There are two very important points to take away from this table:

First, Over Expected metrics can’t be applied to any position we want or to just one position alone. In the case of YACOE, it seems to be the receiver, not the QB who’s driving most of the performance, so measuring a QBs YACOE probably tells us more about the receivers they were throwing to than it does anything about the QB’s own performance. That said, we’re trying to split model error between two different variables (QB and WR) that were both omitted from the model. YACOE may belong predominantly to the receiver, but we can’t say it’s the WR’s alone.

Second, different Over Expected metrics require different amounts of data to be effective. For a receiver’s YACOE, we need two seasons of data to reach the same level of predictiveness as just one season of QB CPOE. As mentioned above, Over Expected metrics are just model errors. Random model error will smooth out overtime with more data, leaving just the non-random error created by the player’s performance. Since not all Over Expected metrics isolate signal with the same effectiveness, less effective metrics like YACOE need bigger samples to tell us what we actually want to know.

RYOE

In this particular regard, Rushing Yards Over Expected, or RYOE, isn’t the best performer. RYOE uses field position, defensive alignment, and player tracking data (depending on provider) to determine how many more yards a rusher gained than we’d expect an average rusher to gain in the same situation.

We know that defenses like to load boxes and run commit against good rushers, so it would seem that no position needs a context correcting Over Expected metric more than running backs. Unfortunately, RYOE may not fully get us there:

nfl-rb-ryoe-rsq

RYOE has almost no predictiveness from one season to the next. Meaning, a rusher with a positive RYOE in one season is essentially a coinflip for a negative RYOE in the next. Only after 4 seasons of data (and serious selection bias) do we reach the same level of signal as CPOE and YACOE.

While RYOE may be the best tool we have for measuring career RB performance, what does it really mean to lead the league in RYOE for one season? To be clear, this isn’t saying the underlying expected rushing yard model is inaccurate. Rather, it’s saying that when there are deviations from the model, we don’t know how to attribute them. Unless we believe the skill of individual RBs radically changes year-to-year, a single season of RYOE doesn’t tell us any more about true rushing ability than something simpler like yards per attempt.

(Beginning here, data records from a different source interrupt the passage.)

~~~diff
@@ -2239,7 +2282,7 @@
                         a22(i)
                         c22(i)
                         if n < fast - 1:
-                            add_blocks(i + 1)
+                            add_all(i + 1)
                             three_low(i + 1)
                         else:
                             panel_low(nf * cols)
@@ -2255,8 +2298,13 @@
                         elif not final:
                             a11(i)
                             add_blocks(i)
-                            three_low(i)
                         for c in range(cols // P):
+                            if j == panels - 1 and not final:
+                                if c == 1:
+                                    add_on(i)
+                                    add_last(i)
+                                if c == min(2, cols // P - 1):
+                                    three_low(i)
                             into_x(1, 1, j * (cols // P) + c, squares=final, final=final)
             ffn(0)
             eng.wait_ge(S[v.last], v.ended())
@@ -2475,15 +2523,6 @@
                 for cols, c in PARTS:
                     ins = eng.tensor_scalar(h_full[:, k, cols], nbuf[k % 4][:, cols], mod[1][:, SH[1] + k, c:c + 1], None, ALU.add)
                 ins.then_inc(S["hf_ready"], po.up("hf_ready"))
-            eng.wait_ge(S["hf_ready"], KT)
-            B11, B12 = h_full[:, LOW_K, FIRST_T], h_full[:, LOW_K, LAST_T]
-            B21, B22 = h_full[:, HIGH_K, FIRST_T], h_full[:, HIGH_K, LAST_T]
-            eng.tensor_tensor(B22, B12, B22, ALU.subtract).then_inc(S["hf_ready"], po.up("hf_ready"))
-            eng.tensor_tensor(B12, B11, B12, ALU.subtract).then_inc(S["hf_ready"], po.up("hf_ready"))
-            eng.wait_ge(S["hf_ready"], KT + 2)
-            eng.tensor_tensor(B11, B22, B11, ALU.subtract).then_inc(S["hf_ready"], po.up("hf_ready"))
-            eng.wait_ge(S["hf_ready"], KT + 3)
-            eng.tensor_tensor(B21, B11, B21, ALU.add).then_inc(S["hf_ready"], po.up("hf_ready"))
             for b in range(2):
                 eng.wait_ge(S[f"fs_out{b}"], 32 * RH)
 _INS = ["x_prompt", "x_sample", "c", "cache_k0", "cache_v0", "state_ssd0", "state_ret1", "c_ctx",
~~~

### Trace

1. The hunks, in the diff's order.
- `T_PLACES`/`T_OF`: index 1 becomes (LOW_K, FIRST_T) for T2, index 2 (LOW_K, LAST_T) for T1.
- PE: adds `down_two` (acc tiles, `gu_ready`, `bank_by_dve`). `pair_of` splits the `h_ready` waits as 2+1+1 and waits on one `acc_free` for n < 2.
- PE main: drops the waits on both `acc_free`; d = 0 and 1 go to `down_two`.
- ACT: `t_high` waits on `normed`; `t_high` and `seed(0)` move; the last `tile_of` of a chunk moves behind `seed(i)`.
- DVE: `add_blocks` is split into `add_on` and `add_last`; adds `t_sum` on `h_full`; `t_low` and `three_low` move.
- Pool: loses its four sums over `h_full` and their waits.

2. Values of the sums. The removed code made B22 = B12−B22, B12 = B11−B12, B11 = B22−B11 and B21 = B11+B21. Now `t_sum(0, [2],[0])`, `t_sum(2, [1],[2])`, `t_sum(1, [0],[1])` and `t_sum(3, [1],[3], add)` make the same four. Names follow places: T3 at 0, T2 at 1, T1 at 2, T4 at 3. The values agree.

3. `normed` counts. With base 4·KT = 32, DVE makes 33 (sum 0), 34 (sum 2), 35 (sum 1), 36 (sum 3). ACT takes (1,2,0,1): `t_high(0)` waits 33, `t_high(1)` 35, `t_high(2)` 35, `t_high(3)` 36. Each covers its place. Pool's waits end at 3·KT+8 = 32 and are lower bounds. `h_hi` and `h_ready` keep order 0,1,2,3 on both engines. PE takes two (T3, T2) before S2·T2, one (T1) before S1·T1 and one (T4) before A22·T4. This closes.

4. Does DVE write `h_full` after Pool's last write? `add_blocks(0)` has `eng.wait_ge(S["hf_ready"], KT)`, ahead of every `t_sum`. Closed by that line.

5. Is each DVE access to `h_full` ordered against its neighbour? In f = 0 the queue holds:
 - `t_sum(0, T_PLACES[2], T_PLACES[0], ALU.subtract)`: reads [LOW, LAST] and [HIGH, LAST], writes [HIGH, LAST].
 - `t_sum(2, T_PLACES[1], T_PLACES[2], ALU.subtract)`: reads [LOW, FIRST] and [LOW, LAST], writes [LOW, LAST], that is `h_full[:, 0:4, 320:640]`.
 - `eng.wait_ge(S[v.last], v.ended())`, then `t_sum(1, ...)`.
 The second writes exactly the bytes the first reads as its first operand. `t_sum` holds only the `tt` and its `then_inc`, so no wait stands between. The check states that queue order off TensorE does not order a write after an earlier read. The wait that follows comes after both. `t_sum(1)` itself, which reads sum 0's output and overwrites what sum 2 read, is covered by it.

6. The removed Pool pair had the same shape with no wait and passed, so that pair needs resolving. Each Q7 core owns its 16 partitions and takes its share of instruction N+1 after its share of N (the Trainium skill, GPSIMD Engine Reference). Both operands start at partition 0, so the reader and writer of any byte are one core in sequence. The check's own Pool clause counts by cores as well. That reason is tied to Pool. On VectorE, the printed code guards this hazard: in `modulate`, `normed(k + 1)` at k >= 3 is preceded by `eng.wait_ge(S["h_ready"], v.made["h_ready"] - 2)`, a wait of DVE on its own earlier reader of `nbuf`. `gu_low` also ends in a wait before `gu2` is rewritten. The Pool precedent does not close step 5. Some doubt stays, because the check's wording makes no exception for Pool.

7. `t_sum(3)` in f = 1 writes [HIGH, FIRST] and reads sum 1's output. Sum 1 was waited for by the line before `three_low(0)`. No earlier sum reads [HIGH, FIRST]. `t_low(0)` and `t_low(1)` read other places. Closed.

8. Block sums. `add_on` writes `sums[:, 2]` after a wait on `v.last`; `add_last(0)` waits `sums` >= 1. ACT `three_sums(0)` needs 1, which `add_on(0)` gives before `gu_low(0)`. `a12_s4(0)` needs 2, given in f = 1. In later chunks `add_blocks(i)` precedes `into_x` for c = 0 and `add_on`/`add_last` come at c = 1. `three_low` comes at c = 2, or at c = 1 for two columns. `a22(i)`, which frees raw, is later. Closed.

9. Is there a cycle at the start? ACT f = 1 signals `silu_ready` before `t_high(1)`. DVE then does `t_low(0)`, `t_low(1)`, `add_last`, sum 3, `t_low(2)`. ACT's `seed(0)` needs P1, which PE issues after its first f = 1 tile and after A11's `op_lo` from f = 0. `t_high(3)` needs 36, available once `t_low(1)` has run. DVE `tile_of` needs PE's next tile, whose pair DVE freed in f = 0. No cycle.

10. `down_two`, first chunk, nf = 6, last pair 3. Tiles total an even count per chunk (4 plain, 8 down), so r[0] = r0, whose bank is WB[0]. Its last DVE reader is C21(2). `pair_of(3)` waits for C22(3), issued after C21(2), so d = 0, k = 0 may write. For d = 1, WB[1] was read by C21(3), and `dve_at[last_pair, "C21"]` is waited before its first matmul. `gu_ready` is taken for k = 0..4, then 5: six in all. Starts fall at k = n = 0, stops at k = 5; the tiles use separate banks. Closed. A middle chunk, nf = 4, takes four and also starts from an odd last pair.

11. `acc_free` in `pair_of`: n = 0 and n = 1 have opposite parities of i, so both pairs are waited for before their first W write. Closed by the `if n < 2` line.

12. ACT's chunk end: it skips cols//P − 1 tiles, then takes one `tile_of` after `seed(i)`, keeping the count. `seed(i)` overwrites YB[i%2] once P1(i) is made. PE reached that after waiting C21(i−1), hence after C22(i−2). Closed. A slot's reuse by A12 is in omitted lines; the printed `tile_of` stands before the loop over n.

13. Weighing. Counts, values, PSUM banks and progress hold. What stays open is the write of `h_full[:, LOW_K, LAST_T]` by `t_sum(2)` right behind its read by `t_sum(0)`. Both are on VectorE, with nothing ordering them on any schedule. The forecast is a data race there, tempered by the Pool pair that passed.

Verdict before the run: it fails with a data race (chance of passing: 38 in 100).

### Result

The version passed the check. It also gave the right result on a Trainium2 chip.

Though this detail may seem minor, it’s actually quite important to how we view Over Expected metrics as an evaluative framework.

Closing

Over Expected metrics are supposed to help us separate player skill from player circumstance. Sometimes they do this well (ie CPOE) and sometimes they can be a bit more limited (ie YACOE and RYOE). In cases where Over Expected metrics only tell us who had the most production relative to expectation, and not who was the most skillful, we have to ask ourselves whether or not the metric is really better at its intended purpose than something simpler. Even for players with significant sample size across seasons, RYOE and Yards Per Attempt have a correlation north of 70%. What do we gain from this added complexity and what do we lose?

In addition to the increased complexity, we must also grapple with the, dare I say, subjective nature of these models. While there’s only one way to divide rushing yards by rushing attempts, there are many ways to calculate something like RYOE. PFF has a version created with pre-snap player alignment data, the NFL has a version created with player tracking data, 4for4 has a version created using play-by-play data, and there’s an ever expanding long-tail of models developed by the analytics community more broadly. If we’re to replace a metric that any fan can calculate and understand on their own with a metric that requires proprietary data and a machine learning model, shouldn’t we be getting more in return?

New metrics, especially those that come from fresh perspectives, should be celebrated, but let’s do so while recognizing advanced metrics are just one way to look at the game and, in many ways, are still a work in progress.